* What the task requires
Wherever the word "stores" appears in the entries, copy the whole line.
Start of Dataset extract
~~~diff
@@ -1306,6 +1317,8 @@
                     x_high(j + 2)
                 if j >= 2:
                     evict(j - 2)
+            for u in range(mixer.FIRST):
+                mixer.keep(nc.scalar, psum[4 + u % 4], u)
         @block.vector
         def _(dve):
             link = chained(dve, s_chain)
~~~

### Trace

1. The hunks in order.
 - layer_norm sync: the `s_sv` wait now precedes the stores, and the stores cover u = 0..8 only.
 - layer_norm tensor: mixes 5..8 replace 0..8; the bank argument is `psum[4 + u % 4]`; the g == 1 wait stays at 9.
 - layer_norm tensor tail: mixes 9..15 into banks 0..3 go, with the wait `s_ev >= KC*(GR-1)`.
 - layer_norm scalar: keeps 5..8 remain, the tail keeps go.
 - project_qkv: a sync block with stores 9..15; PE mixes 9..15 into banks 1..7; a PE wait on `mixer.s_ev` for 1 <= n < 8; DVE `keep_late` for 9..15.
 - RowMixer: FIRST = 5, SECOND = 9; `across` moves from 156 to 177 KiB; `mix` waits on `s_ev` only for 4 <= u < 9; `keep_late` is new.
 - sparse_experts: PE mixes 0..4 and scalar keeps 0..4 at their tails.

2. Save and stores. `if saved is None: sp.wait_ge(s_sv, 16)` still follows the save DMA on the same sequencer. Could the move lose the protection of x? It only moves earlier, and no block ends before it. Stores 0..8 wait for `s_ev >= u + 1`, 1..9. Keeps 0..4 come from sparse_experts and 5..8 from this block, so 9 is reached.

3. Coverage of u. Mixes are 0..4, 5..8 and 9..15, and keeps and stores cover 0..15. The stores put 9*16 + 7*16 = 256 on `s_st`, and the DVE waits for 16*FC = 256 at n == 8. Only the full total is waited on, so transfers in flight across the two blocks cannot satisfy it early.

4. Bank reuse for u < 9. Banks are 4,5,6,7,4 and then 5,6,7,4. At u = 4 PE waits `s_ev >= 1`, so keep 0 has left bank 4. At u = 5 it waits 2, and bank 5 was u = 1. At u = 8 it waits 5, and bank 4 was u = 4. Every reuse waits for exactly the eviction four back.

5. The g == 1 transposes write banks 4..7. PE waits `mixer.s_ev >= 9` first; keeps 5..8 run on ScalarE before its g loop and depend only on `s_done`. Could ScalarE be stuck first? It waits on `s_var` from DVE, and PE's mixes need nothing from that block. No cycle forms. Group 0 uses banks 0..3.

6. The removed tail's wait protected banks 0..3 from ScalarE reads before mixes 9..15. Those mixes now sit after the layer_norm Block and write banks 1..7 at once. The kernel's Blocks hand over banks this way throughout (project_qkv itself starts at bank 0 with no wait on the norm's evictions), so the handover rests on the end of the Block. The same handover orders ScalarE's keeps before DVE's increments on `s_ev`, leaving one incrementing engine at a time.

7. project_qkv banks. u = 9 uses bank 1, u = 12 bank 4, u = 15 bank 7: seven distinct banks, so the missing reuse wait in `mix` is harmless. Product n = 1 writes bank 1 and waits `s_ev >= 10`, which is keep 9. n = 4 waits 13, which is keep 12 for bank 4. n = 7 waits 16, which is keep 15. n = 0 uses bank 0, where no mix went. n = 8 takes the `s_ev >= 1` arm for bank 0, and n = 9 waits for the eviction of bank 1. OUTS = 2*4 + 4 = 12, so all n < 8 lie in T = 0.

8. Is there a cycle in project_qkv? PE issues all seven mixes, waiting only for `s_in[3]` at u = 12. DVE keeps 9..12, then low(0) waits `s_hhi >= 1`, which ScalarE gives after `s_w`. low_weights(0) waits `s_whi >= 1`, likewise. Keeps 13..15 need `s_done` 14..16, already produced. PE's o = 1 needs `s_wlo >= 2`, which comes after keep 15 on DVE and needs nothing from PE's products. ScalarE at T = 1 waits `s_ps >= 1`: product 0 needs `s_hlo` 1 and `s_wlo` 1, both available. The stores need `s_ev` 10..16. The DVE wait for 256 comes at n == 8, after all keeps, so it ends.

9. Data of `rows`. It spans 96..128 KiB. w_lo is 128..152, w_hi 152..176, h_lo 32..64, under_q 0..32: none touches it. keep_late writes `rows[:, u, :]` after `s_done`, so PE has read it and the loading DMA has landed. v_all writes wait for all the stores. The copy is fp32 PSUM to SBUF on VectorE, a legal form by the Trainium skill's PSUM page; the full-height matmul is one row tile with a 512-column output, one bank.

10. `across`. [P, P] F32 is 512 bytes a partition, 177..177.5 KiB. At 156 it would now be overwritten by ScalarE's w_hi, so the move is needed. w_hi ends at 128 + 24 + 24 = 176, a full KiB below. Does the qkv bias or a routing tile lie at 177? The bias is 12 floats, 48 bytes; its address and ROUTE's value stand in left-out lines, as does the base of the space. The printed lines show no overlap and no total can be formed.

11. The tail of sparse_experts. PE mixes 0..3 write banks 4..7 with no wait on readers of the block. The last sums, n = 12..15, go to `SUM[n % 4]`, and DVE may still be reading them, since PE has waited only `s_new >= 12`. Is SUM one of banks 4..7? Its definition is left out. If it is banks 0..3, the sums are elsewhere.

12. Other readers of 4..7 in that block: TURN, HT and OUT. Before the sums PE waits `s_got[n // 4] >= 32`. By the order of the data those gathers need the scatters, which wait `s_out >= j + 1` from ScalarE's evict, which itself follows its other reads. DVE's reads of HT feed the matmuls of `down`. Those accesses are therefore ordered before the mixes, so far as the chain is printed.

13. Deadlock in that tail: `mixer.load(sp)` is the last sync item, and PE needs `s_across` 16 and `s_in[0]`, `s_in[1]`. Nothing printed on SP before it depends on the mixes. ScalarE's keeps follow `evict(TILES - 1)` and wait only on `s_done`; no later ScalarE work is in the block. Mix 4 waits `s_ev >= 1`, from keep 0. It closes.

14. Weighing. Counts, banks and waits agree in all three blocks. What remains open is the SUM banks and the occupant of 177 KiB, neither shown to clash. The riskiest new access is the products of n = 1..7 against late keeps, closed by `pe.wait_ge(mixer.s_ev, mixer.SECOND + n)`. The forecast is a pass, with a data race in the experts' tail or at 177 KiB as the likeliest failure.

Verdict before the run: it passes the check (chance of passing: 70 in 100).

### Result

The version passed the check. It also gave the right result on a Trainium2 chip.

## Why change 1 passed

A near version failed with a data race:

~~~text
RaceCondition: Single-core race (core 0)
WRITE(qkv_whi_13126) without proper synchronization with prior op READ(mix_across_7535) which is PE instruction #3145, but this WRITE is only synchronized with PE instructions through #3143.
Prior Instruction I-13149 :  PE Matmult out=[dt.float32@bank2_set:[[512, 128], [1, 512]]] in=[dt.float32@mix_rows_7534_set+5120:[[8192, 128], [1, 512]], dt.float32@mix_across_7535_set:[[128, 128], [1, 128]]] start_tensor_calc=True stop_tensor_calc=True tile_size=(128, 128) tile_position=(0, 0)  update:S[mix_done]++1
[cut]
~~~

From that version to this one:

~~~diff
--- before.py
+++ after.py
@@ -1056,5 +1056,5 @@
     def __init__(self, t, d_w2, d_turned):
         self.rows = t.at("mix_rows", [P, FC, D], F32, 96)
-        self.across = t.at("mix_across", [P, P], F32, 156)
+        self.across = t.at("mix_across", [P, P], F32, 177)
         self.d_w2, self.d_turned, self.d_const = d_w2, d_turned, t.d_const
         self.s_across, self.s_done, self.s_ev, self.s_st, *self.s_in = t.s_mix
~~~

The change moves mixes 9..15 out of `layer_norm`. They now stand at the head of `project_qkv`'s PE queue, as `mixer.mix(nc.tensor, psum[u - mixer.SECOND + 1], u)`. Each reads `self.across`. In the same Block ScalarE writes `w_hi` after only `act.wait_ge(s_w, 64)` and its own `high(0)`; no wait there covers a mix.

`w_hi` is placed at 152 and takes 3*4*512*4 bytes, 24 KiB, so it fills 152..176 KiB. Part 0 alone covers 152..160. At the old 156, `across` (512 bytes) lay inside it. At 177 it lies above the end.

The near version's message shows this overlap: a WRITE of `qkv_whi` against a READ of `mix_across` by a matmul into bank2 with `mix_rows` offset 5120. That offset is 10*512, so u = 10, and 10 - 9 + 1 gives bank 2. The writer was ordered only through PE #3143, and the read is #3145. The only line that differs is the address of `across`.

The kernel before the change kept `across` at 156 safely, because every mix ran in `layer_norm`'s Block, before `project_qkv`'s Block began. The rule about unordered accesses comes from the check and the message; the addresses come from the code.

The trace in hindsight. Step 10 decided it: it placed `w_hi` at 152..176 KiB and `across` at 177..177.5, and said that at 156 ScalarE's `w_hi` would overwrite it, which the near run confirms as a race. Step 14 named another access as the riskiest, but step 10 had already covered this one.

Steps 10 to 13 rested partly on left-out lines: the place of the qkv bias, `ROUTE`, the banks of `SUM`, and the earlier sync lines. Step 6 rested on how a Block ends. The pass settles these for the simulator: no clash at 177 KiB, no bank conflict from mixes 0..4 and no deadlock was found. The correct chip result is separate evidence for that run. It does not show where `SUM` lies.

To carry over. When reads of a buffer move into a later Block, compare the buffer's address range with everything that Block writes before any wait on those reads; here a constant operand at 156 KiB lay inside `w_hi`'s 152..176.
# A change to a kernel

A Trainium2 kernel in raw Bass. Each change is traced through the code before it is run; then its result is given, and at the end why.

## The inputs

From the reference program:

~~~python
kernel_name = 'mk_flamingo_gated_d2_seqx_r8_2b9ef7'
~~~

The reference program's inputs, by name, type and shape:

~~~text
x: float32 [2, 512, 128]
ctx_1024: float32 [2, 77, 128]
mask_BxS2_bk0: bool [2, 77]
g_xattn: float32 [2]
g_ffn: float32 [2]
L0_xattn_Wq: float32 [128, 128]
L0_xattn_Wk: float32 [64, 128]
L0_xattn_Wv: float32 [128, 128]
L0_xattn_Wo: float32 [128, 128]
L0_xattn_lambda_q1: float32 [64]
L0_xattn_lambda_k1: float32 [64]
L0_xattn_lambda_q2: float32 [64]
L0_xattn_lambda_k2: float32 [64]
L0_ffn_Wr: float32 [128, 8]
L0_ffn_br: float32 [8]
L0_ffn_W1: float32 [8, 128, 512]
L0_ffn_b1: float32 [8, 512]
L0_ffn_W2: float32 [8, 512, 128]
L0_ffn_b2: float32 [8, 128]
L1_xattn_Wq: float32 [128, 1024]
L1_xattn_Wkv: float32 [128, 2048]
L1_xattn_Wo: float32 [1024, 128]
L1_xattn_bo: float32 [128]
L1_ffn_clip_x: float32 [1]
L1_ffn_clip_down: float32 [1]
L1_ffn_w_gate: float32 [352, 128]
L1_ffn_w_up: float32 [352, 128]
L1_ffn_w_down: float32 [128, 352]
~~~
End of Dataset extract
* Response area
 - layer_norm sync: the `s_sv` wait now precedes the stores, and the stores cover u = 0..8 only.
 - project_qkv: a sync block with stores 9..15; PE mixes 9..15 into banks 1..7; a PE wait on `mixer.s_ev` for 1 <= n < 8; DVE `keep_late` for 9..15.
2. Save and stores. `if saved is None: sp.wait_ge(s_sv, 16)` still follows the save DMA on the same sequencer. Could the move lose the protection of x? It only moves earlier, and no block ends before it. Stores 0..8 wait for `s_ev >= u + 1`, 1..9. Keeps 0..4 come from sparse_experts and 5..8 from this block, so 9 is reached.
3. Coverage of u. Mixes are 0..4, 5..8 and 9..15, and keeps and stores cover 0..15. The stores put 9*16 + 7*16 = 256 on `s_st`, and the DVE waits for 16*FC = 256 at n == 8. Only the full total is waited on, so transfers in flight across the two blocks cannot satisfy it early.
8. Is there a cycle in project_qkv? PE issues all seven mixes, waiting only for `s_in[3]` at u = 12. DVE keeps 9..12, then low(0) waits `s_hhi >= 1`, which ScalarE gives after `s_w`. low_weights(0) waits `s_whi >= 1`, likewise. Keeps 13..15 need `s_done` 14..16, already produced. PE's o = 1 needs `s_wlo >= 2`, which comes after keep 15 on DVE and needs nothing from PE's products. ScalarE at T = 1 waits `s_ps >= 1`: product 0 needs `s_hlo` 1 and `s_wlo` 1, both available. The stores need `s_ev` 10..16. The DVE wait for 256 comes at n == 8, after all keeps, so it ends.
9. Data of `rows`. It spans 96..128 KiB. w_lo is 128..152, w_hi 152..176, h_lo 32..64, under_q 0..32: none touches it. keep_late writes `rows[:, u, :]` after `s_done`, so PE has read it and the loading DMA has landed. v_all writes wait for all the stores. The copy is fp32 PSUM to SBUF on VectorE, a legal form by the Trainium skill's PSUM page; the full-height matmul is one row tile with a 512-column output, one bank.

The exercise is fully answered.